Once the Orchestrator has identified one or more CPPs to satisfy the resource request, it creates a Conductor instance for the request. The Conductor presents a Websocket API to the user while connecting into rt-ai Edge’s MQTT infrastructure to communicate with the CPPs. If there is only a single CPP involved, the input pin of the CPP is connected to the output pin of the Conductor and the input pin of the Conductor is connected to the output pin(s) of the CPP. If there is more than one CPP required, the CPPs are connected together as required (this can be an arbitrary graph, not just a pipeline) and the input and output pin(s) at the edges connected to the Conductor. Once this is all set up, the Orchestrator redirects the user app to the new Conductor instance and the session can begin as shown below:


As an example, suppose an AR headset user wants to identify and annotate objects in the real world using an AR overlay. In this case, the user app might request a CPP that performs the appropriate object detection and returns the box coordinates of the object and an identified label. The user app would stream the video feed from the AR headset to the Conductor using the Websocket connection. The Conductor would then pass the video frames on to the CPP. The output of the CPP would contain the detected object metadata that is passed via the Conductor onto the Websocket connection back to the user app for rendering.

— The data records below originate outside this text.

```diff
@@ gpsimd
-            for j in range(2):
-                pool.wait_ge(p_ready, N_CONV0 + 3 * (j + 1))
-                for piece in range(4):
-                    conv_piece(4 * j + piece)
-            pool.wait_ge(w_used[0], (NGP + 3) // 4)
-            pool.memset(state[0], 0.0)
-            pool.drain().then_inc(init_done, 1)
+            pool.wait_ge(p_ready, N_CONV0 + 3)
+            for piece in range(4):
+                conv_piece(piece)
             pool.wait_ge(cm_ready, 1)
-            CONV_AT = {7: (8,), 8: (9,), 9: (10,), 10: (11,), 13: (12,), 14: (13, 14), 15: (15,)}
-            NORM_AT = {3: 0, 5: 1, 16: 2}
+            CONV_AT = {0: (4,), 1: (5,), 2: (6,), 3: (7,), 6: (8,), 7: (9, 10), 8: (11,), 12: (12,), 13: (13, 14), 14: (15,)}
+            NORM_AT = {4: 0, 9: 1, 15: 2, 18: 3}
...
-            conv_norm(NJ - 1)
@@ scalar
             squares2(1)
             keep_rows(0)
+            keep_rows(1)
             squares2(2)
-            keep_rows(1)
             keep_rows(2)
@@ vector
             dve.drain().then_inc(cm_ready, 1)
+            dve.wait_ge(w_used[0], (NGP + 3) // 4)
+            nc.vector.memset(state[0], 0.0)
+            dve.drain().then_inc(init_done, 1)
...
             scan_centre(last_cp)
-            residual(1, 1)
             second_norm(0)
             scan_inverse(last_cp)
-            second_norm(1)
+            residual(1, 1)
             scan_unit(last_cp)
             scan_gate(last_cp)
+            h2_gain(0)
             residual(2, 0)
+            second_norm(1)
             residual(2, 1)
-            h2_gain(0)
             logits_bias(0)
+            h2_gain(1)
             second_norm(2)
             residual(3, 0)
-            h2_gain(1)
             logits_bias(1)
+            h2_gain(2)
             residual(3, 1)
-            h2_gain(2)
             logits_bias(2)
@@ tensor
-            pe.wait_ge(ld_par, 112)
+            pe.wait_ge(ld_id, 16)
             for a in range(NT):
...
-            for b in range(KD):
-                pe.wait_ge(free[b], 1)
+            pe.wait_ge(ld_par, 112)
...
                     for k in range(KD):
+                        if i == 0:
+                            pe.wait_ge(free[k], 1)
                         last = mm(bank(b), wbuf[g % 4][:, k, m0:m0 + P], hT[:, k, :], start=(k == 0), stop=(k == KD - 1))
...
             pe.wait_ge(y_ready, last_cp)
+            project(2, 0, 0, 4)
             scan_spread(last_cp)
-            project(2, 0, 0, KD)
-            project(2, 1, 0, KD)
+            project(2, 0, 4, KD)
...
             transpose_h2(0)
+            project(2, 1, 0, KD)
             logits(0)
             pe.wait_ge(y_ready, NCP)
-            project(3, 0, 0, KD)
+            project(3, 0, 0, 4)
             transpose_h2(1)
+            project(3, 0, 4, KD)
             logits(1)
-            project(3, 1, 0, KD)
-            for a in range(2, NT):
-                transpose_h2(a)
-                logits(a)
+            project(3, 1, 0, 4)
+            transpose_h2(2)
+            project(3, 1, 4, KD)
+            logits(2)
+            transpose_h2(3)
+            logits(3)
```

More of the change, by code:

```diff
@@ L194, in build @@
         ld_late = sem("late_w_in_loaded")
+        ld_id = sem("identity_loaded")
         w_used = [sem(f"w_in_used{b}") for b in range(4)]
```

Miniature rt-ai Edge node and inference engine


I wanted a small and portable rt-ai Edge node using the Neural Compute Stick for demos and decided to base it on a Gigabyte BRi7H-8550 compact PC as it is the lowest cost, smallest footprint, device that I could find with a decent i7 CPU. This is fitted with 16GB of DDR4 DRAM and a 256GB NVMe M2 disk. Previously I needed a mini ITX board along with a GPU which is much bigger and heavier as can be seen below.


The node is running Ubuntu 16.04 along with standard rt-ai node management software and performs very nicely. A second NCS can be fitted on the front USB port and a small USB hub could be used if more than two are required. For demo purposes, a Windows or Ubuntu laptop runs rtaiDesigner for GUI-based control and status with the node acting as a headless inference server.

While this is primarily intended as a demo device, it would actually be quite a nice embedded inference node.